*** Task material ***

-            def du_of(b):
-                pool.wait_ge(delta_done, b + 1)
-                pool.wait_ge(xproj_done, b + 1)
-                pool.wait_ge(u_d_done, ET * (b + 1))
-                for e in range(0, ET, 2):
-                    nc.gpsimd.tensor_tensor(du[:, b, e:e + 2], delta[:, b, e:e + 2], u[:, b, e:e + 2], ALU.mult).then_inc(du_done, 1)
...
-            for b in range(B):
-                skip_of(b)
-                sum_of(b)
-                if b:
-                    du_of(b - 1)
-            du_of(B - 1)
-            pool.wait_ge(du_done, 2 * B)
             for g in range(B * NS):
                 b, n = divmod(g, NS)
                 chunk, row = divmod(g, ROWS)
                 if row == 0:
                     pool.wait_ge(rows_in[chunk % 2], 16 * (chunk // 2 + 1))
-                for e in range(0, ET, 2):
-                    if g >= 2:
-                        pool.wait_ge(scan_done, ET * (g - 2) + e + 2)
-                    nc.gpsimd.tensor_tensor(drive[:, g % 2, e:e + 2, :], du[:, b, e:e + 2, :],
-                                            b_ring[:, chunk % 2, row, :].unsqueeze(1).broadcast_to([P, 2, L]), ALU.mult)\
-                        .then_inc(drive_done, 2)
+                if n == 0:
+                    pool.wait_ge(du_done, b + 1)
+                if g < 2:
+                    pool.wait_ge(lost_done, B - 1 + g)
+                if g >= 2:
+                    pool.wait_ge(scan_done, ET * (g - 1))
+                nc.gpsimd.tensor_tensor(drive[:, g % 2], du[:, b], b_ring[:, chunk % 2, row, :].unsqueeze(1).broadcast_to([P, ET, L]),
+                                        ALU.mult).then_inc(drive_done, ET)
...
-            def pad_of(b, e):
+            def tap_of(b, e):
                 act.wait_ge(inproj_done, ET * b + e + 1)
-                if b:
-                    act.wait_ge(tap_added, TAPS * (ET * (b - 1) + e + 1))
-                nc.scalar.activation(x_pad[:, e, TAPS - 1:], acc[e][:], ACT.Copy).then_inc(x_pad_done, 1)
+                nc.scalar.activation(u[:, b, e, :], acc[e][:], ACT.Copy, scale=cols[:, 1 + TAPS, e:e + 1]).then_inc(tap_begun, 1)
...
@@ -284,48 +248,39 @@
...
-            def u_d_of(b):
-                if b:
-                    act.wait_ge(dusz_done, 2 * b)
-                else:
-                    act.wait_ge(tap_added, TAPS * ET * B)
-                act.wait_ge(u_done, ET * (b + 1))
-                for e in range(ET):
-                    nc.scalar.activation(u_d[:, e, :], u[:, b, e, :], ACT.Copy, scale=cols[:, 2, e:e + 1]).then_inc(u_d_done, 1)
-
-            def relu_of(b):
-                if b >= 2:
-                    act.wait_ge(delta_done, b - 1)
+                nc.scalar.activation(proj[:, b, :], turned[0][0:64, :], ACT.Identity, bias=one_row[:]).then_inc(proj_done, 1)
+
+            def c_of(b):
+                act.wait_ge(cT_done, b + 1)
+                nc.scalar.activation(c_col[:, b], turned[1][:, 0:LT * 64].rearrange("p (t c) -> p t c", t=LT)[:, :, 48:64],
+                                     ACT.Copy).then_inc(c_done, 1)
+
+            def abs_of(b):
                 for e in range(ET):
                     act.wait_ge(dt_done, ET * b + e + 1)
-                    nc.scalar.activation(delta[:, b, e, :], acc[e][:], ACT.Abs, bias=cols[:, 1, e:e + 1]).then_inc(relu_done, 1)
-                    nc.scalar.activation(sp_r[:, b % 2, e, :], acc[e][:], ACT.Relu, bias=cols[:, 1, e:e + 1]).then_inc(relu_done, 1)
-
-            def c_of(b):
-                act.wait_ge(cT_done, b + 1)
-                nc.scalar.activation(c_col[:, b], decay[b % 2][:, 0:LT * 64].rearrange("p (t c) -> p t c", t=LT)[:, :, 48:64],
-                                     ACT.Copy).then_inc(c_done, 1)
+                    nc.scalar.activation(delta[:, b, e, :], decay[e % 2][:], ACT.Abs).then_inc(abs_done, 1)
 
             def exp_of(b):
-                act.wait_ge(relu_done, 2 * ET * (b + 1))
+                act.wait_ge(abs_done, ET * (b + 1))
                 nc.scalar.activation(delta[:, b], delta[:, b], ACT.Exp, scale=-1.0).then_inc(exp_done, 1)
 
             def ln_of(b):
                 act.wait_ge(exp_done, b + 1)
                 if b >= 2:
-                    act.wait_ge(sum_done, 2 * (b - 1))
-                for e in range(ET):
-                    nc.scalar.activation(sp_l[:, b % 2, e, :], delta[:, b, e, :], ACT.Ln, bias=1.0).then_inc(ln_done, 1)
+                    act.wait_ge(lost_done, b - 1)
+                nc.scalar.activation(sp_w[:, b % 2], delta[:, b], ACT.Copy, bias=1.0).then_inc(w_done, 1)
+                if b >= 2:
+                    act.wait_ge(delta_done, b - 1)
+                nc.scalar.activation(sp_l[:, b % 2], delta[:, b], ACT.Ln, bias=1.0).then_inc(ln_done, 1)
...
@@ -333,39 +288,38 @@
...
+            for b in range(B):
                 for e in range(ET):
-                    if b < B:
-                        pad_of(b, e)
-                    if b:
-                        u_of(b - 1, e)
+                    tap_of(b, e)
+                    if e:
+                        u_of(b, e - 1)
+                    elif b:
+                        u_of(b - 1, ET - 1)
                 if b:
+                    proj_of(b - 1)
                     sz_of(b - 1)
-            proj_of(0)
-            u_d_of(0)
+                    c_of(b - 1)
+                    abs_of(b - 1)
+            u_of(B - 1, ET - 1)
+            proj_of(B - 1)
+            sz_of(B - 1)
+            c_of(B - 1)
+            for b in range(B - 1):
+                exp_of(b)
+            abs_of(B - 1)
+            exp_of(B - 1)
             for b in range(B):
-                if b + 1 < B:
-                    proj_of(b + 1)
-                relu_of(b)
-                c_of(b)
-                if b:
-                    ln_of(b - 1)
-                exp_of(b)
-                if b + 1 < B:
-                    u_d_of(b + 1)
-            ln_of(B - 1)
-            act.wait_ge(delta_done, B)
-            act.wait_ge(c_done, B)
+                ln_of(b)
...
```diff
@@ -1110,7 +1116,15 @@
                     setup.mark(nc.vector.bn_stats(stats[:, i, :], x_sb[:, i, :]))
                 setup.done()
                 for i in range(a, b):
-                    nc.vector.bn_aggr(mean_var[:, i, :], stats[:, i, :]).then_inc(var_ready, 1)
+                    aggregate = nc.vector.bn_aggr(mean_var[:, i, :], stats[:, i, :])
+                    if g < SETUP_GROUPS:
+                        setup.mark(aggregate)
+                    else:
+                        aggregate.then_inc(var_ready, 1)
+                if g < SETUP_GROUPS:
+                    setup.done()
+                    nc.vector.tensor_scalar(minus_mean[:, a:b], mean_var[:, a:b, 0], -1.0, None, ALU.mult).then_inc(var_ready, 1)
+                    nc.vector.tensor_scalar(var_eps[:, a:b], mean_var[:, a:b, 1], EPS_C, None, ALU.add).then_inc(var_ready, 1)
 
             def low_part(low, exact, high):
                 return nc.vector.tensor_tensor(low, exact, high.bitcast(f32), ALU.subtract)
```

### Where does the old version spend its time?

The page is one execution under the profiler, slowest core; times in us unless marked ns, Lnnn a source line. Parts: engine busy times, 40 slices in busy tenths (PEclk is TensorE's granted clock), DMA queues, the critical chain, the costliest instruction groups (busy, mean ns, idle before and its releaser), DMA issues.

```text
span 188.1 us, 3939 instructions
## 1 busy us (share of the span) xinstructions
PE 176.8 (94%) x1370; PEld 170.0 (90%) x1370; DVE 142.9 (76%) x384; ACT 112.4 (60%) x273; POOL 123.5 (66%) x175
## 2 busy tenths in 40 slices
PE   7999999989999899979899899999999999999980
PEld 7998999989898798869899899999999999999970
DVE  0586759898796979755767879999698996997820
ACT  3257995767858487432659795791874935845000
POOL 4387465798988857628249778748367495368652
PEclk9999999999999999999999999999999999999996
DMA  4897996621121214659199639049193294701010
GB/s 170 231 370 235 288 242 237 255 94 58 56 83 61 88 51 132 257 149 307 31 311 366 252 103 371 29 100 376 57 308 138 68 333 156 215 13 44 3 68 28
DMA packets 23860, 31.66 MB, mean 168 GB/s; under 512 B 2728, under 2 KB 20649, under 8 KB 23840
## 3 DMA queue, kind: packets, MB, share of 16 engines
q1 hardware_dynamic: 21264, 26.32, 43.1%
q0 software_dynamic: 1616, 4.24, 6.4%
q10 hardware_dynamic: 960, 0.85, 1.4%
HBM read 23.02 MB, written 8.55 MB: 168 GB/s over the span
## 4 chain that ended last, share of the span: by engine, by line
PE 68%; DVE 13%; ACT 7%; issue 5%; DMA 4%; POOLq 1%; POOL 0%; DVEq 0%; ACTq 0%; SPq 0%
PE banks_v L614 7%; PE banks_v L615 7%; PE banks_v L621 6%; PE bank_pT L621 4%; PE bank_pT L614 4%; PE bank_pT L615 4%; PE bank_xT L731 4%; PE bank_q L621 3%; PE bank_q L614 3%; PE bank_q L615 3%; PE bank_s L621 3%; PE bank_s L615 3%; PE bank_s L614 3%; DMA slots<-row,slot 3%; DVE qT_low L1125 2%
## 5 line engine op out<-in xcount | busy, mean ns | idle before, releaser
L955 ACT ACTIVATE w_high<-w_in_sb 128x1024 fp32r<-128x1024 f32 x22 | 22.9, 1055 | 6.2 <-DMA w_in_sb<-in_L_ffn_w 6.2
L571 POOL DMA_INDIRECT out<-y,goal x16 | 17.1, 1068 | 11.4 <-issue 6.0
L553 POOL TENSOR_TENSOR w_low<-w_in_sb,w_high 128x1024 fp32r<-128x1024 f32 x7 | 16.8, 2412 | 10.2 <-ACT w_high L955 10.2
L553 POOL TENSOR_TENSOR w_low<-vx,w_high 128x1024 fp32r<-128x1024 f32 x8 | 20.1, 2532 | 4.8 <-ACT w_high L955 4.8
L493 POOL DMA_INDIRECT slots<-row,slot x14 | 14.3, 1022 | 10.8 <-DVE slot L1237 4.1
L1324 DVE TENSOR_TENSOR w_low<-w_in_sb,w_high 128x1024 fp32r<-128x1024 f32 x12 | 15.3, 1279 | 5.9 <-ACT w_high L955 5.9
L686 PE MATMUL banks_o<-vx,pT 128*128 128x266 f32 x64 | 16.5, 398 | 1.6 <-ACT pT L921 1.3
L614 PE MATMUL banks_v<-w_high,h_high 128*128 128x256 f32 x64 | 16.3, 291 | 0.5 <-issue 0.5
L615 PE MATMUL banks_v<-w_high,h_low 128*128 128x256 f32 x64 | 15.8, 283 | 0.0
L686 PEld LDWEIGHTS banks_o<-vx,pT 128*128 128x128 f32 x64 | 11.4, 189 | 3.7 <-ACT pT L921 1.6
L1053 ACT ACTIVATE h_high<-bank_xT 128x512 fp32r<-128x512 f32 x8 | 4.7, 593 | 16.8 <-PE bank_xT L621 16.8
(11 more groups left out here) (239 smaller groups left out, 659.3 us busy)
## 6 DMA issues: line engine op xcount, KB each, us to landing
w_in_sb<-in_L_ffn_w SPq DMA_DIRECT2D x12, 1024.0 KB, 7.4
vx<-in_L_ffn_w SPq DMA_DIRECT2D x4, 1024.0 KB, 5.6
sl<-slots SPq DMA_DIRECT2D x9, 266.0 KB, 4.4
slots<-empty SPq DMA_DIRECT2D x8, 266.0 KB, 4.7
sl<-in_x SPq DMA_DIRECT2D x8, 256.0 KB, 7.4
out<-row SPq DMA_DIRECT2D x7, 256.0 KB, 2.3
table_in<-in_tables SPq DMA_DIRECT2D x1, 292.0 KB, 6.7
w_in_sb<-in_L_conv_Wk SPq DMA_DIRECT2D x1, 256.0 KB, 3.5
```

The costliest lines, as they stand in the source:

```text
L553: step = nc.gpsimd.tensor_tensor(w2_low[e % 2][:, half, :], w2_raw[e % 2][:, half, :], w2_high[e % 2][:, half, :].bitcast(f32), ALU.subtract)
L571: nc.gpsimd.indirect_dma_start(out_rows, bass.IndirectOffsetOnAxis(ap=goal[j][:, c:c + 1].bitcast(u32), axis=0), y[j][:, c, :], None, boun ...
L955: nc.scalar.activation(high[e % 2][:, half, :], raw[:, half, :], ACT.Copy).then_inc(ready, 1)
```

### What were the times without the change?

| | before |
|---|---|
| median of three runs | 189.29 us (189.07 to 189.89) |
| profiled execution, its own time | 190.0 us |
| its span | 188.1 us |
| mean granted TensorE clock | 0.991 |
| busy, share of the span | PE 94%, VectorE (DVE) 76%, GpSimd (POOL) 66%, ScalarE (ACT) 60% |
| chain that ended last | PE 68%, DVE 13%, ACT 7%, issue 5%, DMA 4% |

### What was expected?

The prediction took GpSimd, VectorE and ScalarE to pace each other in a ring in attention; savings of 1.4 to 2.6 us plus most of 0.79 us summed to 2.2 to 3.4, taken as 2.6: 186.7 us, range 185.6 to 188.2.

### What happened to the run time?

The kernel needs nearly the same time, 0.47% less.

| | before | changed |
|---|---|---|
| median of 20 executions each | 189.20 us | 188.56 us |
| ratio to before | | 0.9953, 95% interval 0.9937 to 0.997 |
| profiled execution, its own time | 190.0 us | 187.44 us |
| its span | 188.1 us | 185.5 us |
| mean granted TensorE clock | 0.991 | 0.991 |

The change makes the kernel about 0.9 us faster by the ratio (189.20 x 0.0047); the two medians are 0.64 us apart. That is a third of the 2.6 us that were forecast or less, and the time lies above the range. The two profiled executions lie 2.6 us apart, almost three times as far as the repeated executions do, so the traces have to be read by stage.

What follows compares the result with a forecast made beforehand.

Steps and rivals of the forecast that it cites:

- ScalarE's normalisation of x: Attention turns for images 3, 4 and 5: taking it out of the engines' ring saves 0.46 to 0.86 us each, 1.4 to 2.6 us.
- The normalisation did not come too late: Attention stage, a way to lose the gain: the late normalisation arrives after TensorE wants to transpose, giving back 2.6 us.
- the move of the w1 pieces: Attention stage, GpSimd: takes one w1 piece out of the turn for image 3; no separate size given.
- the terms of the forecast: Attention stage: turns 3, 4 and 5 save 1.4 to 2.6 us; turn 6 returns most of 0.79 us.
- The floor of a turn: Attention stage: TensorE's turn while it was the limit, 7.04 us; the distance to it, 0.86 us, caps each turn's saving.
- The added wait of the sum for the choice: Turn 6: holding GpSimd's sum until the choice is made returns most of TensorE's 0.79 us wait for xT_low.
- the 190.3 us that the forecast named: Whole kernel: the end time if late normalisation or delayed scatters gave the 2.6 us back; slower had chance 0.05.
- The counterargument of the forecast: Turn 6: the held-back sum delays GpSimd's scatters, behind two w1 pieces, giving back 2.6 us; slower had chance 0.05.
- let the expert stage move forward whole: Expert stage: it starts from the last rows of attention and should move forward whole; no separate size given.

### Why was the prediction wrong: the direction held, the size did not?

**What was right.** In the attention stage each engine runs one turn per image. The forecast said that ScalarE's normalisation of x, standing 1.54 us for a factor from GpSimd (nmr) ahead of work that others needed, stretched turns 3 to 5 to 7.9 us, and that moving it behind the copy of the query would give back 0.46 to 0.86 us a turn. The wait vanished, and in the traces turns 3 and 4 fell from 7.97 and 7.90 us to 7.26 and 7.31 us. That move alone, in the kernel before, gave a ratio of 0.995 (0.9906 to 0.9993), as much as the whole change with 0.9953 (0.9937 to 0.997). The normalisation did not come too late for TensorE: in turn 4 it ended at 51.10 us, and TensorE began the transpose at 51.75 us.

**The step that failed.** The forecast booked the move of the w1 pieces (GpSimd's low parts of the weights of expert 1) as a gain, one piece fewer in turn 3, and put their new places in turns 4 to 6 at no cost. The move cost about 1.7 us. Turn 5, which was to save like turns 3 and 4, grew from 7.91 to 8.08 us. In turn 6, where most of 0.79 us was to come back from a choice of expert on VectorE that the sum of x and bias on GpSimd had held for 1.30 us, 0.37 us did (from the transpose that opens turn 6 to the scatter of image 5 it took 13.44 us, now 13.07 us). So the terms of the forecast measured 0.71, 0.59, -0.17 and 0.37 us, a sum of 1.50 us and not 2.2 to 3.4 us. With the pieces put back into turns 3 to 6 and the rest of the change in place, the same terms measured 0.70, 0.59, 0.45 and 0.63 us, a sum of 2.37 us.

*** End of Task material ***

Find the word "share" in the entries. Copy each line that holds it.

■ **Output**:
## 1 busy us (share of the span) xinstructions
## 3 DMA queue, kind: packets, MB, share of 16 engines
## 4 chain that ended last, share of the span: by engine, by line
| busy, share of the span | PE 94%, VectorE (DVE) 76%, GpSimd (POOL) 66%, ScalarE (ACT) 60% |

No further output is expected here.